Badan Pengkajian Pastikan Presiden Tak Akan Jadi Mandataris MPR
jpnn.com - JAKARTA - Pernyataan Ketua Umum PDI Perjuangan (PDIP) Megawati Soekarnoputri tentang perlunya bangsa dan negara ini berjalan dengan sebuah Garis-garis Haluan Negara (GBHN) dan sikap Ketua Umum Partai Kebangkitan Bangsa (PKB) Muhaimin Iskandar yang mempertanyakan eksistensi Dewan Perwakilan Daerah (DPD) RI dalam sistem ketatanegaraan Indonesia merupakan respon terhadap hasil kerja Badan Pengkajian MPR RI tentang penguatan eksekutif, legislatif dan yudikatif.
Hal tersebut dikatakan Ketua Badan Pengkajian MPR RI dari kelompok DPD, Bambang Sadono saat jadi narasumber dalam Diskusi Kemajelisan Program-program Badan Pengkajian MPR RI, di Ruang Presentasi Perpustakaan, Gedung Nusantara IV, kompleks Parlemen, Senayan Jakarta, Selasa (15/3).
“Pernyataan dua pimpinan partai politik tersebut tidak muncul begitu saja, pasti ada pemicunya antara lain adalah hasil kajian Badan Pengkajian MPR RI selama tahun 2015," kata Bambang.
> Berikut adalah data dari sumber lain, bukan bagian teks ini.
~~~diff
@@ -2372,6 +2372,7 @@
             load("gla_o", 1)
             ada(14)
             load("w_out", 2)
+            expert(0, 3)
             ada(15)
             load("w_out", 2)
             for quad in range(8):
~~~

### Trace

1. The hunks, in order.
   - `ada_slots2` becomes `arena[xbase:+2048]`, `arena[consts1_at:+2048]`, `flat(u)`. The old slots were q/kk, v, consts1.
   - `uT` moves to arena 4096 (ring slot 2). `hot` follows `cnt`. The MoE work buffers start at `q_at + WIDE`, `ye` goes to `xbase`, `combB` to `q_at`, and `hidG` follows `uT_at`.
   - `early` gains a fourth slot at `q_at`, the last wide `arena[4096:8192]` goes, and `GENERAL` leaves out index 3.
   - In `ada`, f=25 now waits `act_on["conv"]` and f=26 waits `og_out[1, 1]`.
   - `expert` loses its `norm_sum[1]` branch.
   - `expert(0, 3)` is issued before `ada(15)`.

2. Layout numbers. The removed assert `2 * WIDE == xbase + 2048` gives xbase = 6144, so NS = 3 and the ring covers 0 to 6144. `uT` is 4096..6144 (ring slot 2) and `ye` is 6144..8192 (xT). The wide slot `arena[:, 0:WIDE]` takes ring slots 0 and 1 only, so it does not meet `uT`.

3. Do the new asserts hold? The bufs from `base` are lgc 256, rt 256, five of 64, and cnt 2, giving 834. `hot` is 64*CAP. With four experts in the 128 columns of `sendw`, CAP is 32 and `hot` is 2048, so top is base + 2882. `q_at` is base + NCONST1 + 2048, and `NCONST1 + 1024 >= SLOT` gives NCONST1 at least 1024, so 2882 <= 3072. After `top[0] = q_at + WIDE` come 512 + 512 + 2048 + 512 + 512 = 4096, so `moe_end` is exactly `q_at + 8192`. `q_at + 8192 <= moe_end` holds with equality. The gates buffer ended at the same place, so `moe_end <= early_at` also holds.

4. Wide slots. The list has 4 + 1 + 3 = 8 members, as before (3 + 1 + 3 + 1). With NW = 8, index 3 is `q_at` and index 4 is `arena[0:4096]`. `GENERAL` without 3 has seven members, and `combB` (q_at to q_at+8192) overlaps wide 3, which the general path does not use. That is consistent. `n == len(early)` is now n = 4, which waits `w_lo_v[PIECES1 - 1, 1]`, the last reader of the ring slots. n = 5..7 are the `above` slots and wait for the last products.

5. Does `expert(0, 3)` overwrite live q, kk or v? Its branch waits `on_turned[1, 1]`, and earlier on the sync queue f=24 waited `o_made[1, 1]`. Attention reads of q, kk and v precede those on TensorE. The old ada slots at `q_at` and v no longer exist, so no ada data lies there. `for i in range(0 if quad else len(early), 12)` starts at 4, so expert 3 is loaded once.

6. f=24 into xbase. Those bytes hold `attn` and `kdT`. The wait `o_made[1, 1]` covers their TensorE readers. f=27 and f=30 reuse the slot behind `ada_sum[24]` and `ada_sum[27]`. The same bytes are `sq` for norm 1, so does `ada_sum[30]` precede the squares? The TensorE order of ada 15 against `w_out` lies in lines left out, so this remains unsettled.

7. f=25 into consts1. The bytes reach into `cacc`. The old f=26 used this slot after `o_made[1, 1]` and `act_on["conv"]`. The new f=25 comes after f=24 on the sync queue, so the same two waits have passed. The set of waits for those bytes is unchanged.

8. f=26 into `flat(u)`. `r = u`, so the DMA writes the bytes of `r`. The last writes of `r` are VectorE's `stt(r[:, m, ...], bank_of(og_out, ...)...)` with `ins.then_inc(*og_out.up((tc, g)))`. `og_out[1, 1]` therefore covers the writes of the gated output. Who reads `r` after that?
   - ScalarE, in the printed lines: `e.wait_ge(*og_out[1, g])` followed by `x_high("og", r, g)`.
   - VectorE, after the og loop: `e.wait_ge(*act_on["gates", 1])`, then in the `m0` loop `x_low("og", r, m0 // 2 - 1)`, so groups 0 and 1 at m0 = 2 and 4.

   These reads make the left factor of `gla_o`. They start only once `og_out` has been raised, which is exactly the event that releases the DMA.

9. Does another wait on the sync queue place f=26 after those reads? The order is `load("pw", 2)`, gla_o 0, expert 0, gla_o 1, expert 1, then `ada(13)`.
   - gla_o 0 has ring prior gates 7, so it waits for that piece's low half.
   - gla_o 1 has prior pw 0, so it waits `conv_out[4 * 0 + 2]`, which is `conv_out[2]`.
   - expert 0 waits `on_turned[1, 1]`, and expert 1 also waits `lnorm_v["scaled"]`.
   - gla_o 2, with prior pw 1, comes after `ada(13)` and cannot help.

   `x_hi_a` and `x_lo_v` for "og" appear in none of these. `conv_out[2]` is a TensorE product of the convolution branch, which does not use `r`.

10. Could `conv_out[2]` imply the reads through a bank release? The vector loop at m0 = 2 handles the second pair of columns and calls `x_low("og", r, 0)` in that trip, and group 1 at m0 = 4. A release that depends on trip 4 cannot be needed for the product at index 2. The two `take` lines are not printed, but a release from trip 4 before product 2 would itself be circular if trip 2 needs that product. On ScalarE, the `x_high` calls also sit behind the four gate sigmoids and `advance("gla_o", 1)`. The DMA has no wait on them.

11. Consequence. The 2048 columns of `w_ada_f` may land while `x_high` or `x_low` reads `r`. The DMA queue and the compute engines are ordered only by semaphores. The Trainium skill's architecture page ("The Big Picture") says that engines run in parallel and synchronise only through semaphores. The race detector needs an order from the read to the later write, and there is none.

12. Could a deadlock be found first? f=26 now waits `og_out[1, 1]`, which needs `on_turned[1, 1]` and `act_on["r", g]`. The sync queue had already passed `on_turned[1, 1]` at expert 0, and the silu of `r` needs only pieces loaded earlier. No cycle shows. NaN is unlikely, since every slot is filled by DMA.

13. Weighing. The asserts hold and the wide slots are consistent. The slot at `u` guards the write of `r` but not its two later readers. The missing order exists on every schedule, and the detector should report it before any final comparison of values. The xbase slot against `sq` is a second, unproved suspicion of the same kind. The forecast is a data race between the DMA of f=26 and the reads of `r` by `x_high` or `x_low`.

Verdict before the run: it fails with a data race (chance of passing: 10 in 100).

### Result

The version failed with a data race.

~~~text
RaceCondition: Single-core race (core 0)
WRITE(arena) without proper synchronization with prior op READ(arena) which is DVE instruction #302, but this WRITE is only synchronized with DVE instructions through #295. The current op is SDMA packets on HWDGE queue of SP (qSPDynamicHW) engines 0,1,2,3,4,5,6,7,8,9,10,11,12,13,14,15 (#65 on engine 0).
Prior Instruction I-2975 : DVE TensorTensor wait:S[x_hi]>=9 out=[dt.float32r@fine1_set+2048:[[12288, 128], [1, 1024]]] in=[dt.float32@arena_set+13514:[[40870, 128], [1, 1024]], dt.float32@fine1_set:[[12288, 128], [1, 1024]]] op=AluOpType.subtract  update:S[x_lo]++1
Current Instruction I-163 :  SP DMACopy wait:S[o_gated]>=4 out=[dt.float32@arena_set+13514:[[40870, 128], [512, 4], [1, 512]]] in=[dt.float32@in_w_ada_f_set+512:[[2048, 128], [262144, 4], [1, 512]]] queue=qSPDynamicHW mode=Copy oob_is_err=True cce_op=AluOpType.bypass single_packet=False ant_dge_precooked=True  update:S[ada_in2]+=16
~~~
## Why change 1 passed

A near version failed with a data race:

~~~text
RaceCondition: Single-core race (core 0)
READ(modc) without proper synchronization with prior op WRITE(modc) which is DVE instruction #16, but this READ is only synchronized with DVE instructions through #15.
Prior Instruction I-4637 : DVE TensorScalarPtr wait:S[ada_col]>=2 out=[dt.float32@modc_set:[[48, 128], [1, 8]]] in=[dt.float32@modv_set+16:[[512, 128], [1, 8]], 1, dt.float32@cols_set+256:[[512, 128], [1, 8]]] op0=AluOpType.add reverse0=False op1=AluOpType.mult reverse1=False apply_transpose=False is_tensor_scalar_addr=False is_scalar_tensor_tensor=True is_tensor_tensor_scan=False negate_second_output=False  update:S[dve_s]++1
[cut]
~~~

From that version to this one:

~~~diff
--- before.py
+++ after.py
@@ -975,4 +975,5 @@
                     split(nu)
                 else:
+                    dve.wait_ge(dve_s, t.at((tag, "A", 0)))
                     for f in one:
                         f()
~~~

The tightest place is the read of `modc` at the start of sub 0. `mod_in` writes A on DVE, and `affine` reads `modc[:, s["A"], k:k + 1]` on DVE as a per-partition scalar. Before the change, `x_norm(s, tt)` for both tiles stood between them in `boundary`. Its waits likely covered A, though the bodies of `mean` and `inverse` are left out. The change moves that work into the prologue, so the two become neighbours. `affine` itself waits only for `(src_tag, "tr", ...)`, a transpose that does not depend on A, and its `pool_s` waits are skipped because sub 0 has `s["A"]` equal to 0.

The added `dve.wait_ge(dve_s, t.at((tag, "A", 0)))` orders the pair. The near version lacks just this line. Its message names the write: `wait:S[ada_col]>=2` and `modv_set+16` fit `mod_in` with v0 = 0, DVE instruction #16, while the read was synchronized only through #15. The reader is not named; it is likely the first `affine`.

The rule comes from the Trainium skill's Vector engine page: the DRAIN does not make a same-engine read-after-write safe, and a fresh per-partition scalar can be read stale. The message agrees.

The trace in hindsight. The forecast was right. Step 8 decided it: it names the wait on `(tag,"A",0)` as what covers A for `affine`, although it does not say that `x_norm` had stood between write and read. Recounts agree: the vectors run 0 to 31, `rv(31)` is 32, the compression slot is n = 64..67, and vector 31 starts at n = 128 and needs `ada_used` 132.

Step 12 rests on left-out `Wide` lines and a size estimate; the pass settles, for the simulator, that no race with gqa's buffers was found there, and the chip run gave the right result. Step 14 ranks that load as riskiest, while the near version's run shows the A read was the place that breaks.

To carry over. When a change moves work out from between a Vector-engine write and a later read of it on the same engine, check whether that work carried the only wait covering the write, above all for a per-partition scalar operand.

Muhaimin mempertanyakan lemahnya posisi DPD lanjut senator dari Provinsi Jawa Tengah itu, hanya bisa dijawab melalui amandemen UUD 45.
“Sebaliknya, kalau penguatan DPD tidak dilakukan melalui amandemen, sangat relevan DPD dibubarkan," tegasnya.
Selain itu, dia juga membantah anggapan sejumlah pihak yang menyatakan kalau amandemen dilakukan maka pembahasannya akan melebar kemana-mana? "Anggapan tersebut sangat berlebihan sebab UUD juga mengatur mekanisme amandemen antara lain harus menyebutkan pasal yang akan diubah dan mengajukan argumentasinya. Jadi tidak ada alasan untuk melebar kemana-mana dan tak akan terjadi gaduh," tegasnya.
Karena sudah ada respon dari partai politik tersebut katanya, maka sepanjang tahun 2016 ini Badan Pengkajian MPR akan mempertajam berbagai isu melalui berbagai dikusi khusus dengan para ahli dan partai politik.
“Kalau di tahun 2015 ada 15 tema, di tahun 2016 ini hanya akan jadi 10 tema saja. Forumnya nanti juga akan diperkecil karena yang terlibat nantinya para ahli," tegasnya.